While working as extras for the movie, the girls quickly learn that there's actually a lot of work that goes into making a movie, such as getting to the set ridiculously early in the day and doing hours and hours of takes on a single scene—Chelsea also keeps getting terrible jobs around the set, like "towel girl," "trash girl" and even being forced to clean up after the horses that are being used in the movie. The girls imagine themselves becoming best friends with Lindsay Lohan, who turns out to be genuinely nice and down-to-earth and ends up actually becoming friends with them.

When one of the actresses gets hurt on their way to the set and is unable to play her part, Madison's called in to take her place. The actress she's replacing plays the movie's lead female villain, although the character only has five speaking lines.

After a while, the fame starts going to Madison's head. She begins thinking that she and Ryan are dating as they always go out together and the tabloids refer to her as "Ryan's Mystery Girl". When Madison gets invited to a party with Ryan and Lindsay, her friends show up to surprise her. However, Madison is very rude to them, pretending that she doesn’t know them. She starts acting and dressing like a diva and avoids her lifelong friends. This causes her friends to become mad at her and start avoiding Madison as well.

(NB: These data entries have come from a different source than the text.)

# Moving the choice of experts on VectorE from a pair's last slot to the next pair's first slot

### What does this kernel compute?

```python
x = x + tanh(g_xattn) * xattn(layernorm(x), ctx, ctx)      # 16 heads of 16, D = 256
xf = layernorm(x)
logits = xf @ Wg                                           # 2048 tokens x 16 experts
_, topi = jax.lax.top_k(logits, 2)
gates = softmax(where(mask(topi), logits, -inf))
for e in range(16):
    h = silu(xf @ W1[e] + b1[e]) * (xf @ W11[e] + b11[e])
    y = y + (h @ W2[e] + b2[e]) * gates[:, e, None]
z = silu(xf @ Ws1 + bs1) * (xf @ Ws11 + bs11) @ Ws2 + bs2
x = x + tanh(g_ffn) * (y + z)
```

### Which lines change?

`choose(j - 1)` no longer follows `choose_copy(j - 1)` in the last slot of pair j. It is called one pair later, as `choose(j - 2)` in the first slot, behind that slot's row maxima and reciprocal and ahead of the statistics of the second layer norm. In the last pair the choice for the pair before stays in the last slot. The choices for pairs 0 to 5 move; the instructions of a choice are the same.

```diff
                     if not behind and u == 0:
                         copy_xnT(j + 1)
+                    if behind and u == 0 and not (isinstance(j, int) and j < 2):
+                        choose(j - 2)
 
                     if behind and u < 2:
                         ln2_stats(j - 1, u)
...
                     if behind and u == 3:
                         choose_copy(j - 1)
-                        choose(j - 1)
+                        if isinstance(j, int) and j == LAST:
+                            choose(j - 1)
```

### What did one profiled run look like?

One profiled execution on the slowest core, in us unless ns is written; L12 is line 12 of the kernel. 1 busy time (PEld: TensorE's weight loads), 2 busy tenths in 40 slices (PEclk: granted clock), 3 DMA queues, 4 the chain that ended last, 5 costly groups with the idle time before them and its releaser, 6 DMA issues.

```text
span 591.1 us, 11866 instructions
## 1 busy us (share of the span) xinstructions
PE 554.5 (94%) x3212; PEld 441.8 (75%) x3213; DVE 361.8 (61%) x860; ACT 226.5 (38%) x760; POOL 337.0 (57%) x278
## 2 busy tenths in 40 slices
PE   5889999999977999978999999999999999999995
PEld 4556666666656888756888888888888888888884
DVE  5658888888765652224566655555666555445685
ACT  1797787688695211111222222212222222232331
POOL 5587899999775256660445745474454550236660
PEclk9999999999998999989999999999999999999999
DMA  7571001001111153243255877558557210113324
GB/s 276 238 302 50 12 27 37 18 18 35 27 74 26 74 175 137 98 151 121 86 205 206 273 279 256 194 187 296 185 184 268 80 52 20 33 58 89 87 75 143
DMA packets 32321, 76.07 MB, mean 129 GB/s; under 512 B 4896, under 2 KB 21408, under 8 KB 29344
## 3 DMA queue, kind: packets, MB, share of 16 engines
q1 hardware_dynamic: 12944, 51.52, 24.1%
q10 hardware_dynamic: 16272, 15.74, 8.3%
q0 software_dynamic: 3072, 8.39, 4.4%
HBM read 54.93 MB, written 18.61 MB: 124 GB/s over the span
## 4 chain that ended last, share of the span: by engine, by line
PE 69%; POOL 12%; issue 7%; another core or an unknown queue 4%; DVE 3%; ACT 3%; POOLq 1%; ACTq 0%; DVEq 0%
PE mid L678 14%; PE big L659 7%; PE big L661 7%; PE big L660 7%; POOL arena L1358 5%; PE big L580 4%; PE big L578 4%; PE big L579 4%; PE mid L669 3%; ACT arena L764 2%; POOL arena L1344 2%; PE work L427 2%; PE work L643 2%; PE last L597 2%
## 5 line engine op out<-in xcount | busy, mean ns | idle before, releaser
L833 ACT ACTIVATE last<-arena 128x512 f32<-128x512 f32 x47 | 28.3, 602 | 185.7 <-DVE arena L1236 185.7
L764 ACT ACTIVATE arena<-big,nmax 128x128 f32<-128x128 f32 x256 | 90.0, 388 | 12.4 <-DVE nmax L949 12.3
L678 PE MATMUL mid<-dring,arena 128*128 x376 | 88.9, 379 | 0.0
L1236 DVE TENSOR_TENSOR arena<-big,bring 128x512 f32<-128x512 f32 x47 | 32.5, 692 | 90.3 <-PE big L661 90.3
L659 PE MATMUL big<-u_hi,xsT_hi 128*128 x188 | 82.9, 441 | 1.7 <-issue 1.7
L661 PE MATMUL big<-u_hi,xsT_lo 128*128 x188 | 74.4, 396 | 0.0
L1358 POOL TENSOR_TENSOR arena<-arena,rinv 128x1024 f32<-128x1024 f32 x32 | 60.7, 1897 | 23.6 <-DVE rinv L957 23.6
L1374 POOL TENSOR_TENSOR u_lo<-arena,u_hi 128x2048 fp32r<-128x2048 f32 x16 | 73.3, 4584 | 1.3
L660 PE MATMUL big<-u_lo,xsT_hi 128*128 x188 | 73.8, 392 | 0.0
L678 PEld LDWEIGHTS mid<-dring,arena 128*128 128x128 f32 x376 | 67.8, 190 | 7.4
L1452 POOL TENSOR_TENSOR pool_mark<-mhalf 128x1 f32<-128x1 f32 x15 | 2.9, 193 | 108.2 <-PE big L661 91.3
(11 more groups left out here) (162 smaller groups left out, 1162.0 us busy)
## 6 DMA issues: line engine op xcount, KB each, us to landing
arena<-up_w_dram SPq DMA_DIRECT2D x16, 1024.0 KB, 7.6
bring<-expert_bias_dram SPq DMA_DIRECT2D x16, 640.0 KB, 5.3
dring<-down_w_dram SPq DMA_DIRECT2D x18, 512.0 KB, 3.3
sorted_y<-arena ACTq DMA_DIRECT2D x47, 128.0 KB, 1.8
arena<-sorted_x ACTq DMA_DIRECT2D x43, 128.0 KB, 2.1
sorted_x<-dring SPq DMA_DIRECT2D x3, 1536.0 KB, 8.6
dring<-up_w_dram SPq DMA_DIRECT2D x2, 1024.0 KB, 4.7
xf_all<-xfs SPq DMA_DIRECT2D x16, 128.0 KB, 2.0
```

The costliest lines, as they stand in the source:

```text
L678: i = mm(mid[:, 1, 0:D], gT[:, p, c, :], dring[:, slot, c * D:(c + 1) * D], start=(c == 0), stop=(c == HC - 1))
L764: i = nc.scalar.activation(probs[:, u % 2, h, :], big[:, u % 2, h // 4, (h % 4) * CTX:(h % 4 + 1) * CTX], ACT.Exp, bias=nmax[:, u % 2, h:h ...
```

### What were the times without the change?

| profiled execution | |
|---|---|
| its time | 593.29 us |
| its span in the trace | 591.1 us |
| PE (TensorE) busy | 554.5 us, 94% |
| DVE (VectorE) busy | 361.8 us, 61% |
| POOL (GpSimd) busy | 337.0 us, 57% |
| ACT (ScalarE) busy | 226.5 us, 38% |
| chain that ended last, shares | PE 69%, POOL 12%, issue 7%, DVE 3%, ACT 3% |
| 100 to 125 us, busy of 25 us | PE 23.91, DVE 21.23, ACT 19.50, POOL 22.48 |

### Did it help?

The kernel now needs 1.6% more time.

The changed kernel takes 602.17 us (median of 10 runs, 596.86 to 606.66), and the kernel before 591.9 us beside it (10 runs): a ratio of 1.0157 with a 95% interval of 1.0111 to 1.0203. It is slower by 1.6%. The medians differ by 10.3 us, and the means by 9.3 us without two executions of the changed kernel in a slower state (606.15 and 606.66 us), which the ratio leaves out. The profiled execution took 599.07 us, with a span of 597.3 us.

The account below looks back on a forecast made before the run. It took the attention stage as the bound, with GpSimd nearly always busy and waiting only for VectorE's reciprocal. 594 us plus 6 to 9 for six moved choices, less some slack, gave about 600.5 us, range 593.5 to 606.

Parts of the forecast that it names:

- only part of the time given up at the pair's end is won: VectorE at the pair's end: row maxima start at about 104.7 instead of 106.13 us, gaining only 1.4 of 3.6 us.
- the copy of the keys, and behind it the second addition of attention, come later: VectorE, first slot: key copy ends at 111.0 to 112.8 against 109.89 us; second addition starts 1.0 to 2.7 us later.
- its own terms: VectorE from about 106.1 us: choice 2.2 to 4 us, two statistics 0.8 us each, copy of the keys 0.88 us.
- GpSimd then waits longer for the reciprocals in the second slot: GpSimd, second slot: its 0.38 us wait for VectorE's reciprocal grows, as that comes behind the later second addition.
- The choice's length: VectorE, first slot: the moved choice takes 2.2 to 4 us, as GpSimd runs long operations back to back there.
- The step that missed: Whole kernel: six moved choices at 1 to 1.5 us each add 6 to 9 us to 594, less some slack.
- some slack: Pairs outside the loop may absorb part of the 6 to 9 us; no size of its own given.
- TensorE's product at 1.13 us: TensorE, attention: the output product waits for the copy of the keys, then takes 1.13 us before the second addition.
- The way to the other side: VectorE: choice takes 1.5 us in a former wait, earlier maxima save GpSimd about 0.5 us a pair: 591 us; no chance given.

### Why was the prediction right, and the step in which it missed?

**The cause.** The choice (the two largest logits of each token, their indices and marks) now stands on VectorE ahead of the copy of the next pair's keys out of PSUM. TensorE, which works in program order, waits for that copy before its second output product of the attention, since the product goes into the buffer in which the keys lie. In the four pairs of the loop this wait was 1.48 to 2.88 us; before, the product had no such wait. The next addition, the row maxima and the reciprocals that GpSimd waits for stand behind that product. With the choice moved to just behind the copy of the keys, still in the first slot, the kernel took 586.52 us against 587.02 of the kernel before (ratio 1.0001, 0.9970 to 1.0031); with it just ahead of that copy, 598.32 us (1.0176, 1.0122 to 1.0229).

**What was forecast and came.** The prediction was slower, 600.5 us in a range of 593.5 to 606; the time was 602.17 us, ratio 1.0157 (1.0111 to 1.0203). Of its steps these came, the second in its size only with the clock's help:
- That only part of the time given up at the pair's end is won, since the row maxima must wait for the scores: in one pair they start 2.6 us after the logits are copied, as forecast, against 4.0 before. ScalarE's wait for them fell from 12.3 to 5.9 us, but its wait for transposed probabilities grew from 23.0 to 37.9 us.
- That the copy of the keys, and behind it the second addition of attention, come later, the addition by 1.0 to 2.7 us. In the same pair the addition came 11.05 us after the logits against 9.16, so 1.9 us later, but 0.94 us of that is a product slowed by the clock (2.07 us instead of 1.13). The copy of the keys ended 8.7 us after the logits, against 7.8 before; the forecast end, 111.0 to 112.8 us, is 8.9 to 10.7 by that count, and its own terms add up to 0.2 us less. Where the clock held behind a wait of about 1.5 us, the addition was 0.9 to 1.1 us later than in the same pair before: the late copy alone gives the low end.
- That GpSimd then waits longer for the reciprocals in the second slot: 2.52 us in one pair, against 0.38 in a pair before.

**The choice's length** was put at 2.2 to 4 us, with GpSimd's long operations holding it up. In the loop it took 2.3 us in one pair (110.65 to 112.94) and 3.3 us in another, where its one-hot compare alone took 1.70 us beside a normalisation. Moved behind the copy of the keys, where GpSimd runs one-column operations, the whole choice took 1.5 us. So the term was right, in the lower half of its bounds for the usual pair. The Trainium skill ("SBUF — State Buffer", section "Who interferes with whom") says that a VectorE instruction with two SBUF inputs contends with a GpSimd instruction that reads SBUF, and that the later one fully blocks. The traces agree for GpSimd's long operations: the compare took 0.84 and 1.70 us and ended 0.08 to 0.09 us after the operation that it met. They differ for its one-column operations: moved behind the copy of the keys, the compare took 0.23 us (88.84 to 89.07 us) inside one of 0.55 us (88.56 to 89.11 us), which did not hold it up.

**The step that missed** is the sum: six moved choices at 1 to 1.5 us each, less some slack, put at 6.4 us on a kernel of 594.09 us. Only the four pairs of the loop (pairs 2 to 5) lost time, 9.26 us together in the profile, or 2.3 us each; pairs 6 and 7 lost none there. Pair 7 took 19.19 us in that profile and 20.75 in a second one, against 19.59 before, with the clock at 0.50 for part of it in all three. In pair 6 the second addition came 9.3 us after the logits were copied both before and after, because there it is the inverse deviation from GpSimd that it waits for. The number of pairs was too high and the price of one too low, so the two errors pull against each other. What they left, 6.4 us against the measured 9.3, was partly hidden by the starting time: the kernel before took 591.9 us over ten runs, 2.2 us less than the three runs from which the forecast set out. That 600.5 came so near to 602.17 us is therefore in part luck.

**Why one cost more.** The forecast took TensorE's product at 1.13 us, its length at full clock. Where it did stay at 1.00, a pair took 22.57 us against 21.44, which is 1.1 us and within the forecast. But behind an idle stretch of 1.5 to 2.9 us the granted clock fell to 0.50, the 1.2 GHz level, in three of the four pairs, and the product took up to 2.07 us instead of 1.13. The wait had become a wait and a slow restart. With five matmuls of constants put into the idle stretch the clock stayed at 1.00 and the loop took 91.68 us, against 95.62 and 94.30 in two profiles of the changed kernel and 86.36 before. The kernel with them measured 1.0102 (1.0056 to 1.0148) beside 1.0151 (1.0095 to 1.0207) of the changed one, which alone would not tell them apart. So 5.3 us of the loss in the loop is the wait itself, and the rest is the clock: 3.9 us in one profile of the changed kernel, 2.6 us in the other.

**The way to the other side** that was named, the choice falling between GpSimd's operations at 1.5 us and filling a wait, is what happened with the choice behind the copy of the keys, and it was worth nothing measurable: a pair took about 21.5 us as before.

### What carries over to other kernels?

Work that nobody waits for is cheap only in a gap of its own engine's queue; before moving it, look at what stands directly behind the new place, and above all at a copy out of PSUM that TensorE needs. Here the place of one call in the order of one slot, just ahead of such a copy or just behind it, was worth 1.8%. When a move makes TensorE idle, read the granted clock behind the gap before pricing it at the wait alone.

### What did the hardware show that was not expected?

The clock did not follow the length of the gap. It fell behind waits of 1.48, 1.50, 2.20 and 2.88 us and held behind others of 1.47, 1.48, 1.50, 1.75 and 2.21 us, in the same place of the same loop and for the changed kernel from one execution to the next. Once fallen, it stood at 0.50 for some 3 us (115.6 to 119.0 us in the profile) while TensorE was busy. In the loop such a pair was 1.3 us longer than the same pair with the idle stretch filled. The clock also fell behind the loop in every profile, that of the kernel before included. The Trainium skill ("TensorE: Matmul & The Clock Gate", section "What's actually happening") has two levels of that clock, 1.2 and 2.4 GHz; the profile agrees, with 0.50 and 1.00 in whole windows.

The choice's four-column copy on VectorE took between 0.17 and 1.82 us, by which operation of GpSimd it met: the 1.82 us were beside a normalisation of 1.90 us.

When the shooting is about to wrap in New York, Madison asks Ryan how they will handle their relationship. Ryan's surprised to hear her say this and admits that he doesn't see Madison as his girlfriend, leaving Madison heartbroken at the realization that Ryan never felt the same way about her as she did about him. Lindsay happens to witness this and goes to tell the other girls about this. But they're still angry with Madison for how she had been treating them, so they initially refuse to help her and make it clear to Lindsay that they all feel Madison deserves. But this upsets Lindsay, who notes that despite everything that happened, Madison needs them now more than ever. Hearing this, the girls get over their anger towards Madison and go to her apartment. Madison apologizes to the girls for how she acted towards them, and they all make amends.

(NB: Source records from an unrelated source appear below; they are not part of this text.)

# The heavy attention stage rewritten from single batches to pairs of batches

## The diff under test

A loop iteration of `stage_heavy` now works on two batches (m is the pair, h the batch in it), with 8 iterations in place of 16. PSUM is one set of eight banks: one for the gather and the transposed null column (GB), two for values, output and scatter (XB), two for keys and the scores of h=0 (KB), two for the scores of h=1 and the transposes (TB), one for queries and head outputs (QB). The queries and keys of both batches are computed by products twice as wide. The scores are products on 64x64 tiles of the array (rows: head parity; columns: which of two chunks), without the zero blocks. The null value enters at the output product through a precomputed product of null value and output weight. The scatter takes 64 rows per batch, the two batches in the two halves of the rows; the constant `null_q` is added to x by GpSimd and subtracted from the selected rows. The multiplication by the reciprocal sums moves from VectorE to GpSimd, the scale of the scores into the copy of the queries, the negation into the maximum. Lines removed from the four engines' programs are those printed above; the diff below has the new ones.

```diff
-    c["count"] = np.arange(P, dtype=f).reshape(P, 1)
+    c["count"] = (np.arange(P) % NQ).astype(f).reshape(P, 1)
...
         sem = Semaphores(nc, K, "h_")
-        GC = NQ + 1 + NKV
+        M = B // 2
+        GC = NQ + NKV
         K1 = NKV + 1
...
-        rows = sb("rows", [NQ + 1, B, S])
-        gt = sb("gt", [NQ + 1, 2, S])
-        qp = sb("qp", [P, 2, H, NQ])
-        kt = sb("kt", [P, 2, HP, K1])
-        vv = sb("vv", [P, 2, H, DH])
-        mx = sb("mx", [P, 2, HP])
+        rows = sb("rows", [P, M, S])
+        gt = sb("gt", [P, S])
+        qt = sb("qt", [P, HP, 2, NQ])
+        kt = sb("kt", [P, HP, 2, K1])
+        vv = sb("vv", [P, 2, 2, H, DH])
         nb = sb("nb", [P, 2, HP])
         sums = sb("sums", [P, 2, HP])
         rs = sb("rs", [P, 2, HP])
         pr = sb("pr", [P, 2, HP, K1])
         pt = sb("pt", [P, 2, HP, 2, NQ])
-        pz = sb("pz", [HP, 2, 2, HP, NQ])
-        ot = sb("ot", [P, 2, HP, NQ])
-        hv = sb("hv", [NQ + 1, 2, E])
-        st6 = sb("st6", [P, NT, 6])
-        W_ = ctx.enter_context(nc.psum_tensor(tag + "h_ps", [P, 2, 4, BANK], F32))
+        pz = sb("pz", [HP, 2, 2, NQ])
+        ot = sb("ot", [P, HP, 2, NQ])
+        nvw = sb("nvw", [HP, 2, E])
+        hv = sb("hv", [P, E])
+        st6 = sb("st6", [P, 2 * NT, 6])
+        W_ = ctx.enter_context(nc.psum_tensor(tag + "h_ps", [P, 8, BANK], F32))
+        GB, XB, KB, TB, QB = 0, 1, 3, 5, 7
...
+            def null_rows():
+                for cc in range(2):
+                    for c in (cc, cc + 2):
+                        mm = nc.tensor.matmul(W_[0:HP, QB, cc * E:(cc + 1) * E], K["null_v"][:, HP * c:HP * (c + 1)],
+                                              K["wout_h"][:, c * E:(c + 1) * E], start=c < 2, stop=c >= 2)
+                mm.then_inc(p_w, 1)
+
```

Six months later, the girls all go to the red carpet premiere of the movie, where they meet up with Lindsay. After Ryan arrives at the premiere, he tries getting Madison and Lindsay's attention, but they ignore him and go to watch the movie with their friends.

== Cast ==
- Kelly Sheridan as Barbie
- Kathleen Barr as Madison (named Westley in Europe)
- Tegan Moss as Nolee
- Meghan Black as Delancey
- Nicole Bouma as Chelsea
- Brenda Crichlow as Audra
- Mark Hildreth as Sutton
- Alessandro Juliani as River
- Terry Klassen as Jim
- Shane Meier as Ellis
- Kirby Morrow as Hudson
- Samuel Vincent as Ryan
- Ashleigh Ball as Kenzie
- Lindsay Lohan as herself
- Harvey Weinstein as himself
- Aden Hakimi as Paparazzi (uncredited)

== Soundtrack ==
There is no album made for the songs played in the movie.

1. Lucky - Leslie Mills
2. I Feel Like L.A. - Leslie Mills
3. Find the Fun - Leslie Mills
4. Playground (Instrumental)
5. Find the Fun (Instrumental)
6. Starlight - Leslie Mills
7. Lucky (Reprise)
8. Playground - Andrea Remanda

== Reception ==
My Scene Goes Hollywood: The Movie earned negative reviews.

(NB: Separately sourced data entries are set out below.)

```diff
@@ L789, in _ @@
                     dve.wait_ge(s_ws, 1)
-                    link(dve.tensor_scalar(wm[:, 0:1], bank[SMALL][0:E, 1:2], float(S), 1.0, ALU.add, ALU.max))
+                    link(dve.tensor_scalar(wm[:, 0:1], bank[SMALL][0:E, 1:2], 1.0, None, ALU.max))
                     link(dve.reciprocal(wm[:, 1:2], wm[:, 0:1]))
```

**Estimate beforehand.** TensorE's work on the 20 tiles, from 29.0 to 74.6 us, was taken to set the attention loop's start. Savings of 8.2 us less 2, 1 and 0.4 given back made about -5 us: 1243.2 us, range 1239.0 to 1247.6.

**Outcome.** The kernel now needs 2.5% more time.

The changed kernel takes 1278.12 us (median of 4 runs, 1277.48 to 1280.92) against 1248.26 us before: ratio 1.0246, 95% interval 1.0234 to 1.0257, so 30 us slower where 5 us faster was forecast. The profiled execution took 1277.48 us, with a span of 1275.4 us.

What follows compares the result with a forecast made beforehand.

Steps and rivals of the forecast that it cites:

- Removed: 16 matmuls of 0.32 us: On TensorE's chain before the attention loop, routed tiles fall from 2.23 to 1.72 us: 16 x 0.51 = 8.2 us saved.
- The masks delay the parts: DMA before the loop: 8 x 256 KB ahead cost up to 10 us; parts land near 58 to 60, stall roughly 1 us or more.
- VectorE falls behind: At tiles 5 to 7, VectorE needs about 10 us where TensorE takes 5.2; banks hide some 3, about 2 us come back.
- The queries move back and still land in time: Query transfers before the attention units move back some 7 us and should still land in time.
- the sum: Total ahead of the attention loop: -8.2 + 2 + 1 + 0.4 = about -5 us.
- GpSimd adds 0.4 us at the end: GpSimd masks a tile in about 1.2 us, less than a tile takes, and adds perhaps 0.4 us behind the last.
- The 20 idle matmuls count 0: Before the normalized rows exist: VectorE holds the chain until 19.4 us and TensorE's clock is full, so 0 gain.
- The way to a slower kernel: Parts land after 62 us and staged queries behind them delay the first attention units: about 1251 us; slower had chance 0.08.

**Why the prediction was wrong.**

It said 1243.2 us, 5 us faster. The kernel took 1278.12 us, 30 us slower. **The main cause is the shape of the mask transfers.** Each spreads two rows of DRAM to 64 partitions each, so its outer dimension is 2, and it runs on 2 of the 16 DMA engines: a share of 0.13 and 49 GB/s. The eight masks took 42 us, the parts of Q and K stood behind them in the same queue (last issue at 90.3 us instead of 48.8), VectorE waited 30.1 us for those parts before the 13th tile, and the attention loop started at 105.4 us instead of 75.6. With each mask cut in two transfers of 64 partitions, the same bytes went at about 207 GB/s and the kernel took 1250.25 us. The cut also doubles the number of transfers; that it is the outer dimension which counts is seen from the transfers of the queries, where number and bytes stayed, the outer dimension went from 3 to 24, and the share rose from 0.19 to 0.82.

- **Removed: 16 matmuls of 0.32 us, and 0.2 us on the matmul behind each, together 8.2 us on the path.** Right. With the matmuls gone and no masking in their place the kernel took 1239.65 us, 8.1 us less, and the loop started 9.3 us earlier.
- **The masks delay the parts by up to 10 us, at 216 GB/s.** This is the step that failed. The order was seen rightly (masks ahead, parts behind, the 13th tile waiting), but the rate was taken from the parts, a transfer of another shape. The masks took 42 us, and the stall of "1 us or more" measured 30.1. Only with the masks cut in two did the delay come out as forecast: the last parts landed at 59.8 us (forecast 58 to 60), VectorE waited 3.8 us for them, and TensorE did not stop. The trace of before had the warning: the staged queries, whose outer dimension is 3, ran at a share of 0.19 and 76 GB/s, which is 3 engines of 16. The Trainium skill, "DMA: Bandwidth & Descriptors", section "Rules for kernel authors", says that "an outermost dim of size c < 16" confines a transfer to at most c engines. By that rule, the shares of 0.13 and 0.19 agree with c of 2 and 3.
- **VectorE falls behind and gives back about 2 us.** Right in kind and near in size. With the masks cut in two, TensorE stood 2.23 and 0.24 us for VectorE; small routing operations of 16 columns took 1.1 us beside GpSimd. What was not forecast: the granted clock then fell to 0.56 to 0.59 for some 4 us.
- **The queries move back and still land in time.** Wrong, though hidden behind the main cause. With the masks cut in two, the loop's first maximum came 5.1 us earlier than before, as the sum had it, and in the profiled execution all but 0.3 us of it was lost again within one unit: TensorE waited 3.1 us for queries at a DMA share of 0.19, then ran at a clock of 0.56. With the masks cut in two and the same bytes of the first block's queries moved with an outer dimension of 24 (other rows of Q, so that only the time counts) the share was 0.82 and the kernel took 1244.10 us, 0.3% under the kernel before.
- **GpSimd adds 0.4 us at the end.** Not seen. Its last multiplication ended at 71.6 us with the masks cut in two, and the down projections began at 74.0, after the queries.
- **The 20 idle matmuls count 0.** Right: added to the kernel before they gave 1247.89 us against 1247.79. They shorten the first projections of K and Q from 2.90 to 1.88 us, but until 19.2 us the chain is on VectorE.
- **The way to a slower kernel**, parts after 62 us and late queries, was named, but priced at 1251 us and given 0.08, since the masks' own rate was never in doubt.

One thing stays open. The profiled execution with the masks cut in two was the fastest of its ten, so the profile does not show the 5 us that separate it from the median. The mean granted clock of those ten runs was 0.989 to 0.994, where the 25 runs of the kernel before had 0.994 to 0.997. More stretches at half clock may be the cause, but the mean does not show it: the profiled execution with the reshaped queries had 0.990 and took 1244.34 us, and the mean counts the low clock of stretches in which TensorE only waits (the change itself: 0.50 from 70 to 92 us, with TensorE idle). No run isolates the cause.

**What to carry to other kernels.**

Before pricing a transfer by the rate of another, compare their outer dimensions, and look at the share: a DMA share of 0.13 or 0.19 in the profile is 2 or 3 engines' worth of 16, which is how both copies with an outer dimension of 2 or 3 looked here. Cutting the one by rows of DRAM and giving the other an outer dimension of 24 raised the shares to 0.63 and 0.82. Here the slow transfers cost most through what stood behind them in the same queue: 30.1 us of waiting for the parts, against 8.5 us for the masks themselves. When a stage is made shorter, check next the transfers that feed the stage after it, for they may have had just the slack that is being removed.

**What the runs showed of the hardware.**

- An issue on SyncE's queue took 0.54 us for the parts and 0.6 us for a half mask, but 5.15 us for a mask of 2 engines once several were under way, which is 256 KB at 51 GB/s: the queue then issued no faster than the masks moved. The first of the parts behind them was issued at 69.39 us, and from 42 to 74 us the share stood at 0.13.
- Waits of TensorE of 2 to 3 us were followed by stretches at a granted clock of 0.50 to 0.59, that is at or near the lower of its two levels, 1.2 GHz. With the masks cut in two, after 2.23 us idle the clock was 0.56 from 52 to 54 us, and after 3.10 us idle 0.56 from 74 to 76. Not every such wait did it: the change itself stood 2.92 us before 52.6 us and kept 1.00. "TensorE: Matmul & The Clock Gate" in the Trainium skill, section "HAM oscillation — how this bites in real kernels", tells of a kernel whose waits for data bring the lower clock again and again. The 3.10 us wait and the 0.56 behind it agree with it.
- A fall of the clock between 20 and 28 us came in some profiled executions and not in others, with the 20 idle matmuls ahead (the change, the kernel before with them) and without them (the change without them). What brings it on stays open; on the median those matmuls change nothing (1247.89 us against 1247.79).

Lacey Worrell of DVDTalk gave the movie a negative review, writing that "The plot of this movie is paper-thin, made even more nauseating by frequent mention of teen queen and guest voiceover artist Lindsay Lohan, who at this point in her career is overexposed at best, her drama-fueled personal life having overshadowed her acting talents. Revolving around the cliché of friends-forever, it's nothing you that hasn't already been done many, many times by Mary-Kate and Ashley Olsen. And the acting is just as wooden. The message also appears to be that, regardless of skin color or ethnic background, everyone can be just as vacuous as Barbie!" She ended the review saying "Not all entertainment aimed at children needs to be educational, because let's face it, adults seek escape through entertainment all the time. But the entire presentation of this DVD is vapid and unrealistic; it goes beyond superficial and into the inane. How about a little substance with the style next time?".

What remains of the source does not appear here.